Knockout gamers? Seriously? Sir.

I just want to make note of the relish with which Mr. LaPierre rattles off the above list of all the Things That Go Bump In The Night to the sycophants he faces. This is clearly the high point of his whole speech, and offers the single most revealing insight into not only his belligerent mind, but that of the millions of gun nuts who swallow the NRA's grift: they love this stuff. They eat it up, and throw ridiculous amounts of money at it to keep it alive. Why? Because it's so integral to their identity as individuals and as a party that to do anything less is tantamount to ideological suicide. If you were constantly being confronted by those who oppose you with the knowledge that everything you ever believed in, everything you held dear was a complete lie, a lie fabricated by people smarter than you to part you from your money and your liberty, what would you do?

The “rugged individualism” meme and the white persecution narrative have been played up within the Republican Party to such an absurd degree that, when peddled alongside the fear and the anxiety and the xenophobia over whatever supposed horrors lie just outside their doorstep, it's accompanied by a morbid fascination with what their worst nightmares would actually look like writ large. You see it everywhere, from gun rights to gay rights, from taxation to unionization, in the rhetoric, in the marketing. Together, all of these elements create a paradigm of dangerously self-fulfilling prophecy, one that has all but abandoned the fringes for the limelight.
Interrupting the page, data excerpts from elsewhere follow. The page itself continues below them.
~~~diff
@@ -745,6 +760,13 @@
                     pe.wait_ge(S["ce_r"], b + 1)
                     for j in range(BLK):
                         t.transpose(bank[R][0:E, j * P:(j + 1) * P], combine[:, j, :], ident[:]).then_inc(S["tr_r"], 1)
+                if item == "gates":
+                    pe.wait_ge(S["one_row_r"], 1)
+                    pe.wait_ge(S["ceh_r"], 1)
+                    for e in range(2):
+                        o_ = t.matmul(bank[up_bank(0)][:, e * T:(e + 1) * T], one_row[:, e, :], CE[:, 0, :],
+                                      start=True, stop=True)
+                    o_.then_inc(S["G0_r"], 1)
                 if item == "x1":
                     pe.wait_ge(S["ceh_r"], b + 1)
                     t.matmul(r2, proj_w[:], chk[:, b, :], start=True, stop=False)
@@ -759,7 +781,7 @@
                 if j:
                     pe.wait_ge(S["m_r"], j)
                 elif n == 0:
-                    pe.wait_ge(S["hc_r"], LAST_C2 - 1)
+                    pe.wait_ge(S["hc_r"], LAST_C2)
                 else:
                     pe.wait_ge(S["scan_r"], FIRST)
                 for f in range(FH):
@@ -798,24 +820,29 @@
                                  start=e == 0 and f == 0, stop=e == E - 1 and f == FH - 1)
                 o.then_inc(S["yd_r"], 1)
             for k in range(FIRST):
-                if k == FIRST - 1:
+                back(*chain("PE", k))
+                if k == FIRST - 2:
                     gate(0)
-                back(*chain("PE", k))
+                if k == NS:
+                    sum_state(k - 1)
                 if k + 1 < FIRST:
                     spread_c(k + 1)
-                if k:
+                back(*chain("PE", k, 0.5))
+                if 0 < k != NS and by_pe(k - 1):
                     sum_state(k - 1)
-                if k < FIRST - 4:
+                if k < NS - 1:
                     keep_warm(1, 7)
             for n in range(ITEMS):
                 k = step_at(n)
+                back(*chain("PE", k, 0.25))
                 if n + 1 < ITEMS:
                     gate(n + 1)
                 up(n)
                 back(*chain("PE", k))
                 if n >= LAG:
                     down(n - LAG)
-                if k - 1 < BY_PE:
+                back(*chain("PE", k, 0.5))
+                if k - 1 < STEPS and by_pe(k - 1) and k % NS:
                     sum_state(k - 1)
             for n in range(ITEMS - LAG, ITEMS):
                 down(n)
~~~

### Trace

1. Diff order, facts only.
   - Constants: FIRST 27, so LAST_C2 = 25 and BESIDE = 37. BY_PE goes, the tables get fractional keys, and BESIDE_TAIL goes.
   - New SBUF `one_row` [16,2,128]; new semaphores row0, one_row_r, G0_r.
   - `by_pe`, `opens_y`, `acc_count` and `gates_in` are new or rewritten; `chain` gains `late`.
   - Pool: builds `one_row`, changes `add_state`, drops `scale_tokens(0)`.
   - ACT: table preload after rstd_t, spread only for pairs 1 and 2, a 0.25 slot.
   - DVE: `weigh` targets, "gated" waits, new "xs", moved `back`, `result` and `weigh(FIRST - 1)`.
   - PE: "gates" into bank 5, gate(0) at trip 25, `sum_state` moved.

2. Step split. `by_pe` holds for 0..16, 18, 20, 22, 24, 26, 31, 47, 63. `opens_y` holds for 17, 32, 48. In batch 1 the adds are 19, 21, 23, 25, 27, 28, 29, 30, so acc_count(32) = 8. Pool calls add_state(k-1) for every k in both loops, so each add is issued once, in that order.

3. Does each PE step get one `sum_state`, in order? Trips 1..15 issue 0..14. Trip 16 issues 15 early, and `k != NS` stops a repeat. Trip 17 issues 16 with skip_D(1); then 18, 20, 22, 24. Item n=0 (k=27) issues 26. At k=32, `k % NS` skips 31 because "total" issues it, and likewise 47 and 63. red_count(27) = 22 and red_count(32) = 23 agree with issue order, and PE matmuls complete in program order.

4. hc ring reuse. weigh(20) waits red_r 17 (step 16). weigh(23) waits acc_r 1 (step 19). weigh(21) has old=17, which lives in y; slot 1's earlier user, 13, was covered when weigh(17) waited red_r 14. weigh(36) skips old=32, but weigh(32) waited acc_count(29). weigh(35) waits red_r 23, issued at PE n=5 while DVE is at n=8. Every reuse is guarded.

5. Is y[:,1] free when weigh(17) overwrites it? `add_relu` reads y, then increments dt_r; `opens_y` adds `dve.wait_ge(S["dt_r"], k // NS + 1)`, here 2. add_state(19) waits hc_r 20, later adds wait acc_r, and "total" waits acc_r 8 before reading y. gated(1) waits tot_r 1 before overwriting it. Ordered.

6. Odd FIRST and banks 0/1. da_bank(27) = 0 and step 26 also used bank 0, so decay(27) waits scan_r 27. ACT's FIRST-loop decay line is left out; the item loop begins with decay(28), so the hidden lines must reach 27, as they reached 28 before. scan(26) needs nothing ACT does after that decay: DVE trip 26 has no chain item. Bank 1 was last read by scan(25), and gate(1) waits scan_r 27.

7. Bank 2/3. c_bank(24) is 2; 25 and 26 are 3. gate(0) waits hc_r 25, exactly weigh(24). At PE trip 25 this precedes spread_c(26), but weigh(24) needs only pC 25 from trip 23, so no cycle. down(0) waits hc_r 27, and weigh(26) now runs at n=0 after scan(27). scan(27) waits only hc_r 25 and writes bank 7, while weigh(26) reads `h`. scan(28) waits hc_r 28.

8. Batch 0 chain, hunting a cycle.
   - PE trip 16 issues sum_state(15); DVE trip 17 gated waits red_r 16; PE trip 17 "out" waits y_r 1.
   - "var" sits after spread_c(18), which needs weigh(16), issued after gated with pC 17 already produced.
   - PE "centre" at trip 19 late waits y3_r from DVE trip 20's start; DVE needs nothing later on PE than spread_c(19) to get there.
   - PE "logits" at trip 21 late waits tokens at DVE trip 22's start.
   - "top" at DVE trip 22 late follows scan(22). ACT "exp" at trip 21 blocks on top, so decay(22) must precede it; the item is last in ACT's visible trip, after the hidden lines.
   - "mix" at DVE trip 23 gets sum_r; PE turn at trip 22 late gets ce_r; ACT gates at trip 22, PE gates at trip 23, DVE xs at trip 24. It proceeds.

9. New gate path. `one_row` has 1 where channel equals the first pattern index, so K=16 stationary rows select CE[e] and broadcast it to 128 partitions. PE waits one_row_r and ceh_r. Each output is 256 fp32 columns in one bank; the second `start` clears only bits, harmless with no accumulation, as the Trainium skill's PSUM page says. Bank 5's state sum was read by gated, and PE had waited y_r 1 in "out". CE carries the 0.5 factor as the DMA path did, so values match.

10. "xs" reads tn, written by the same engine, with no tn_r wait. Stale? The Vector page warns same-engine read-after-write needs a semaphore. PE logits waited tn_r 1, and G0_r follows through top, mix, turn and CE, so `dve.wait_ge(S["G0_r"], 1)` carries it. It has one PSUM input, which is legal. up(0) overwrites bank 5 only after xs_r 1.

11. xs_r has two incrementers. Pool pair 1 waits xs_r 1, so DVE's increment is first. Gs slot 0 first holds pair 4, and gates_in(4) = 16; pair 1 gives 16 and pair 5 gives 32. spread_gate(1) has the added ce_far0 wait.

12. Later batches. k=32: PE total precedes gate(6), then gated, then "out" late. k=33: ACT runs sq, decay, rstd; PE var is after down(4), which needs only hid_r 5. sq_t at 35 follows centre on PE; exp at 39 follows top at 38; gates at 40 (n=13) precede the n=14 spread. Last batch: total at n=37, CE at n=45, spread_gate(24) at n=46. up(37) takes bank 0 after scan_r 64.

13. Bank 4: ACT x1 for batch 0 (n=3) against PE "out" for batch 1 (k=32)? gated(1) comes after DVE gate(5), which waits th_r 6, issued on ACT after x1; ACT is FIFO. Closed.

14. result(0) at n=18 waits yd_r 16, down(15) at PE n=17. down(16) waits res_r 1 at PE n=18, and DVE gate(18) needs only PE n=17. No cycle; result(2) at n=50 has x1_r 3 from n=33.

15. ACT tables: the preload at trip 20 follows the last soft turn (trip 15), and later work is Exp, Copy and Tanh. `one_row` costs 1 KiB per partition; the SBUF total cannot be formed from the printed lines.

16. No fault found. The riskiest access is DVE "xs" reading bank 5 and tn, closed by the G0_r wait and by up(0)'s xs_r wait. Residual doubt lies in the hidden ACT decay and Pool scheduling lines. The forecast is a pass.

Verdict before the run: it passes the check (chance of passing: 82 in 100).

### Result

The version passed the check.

There is “no greater freedom” for old, white Republican men like Mr. LaPierre than the right to do whatever they want to whomever they want without restrictions or penalties, up to and including arming themselves for (and occasionally acting upon) an apocalypse that exists only in their imagination. If anyone is going to bring that apocalypse to life, it's them, clinging tightly to their stockpiles, huddled blindly, fearfully in the darkness of their ignorance and superstition.

To see the Mr. LaPierre's ugly display for yourself, check out the video below:

Originally posted to Randle Aubrey on Tue Mar 11, 2014 at 09:23 AM PDT.

Also republished by Shut Down the NRA, Support the Dream Defenders, and Repeal or Amend the Second Amendment (RASA).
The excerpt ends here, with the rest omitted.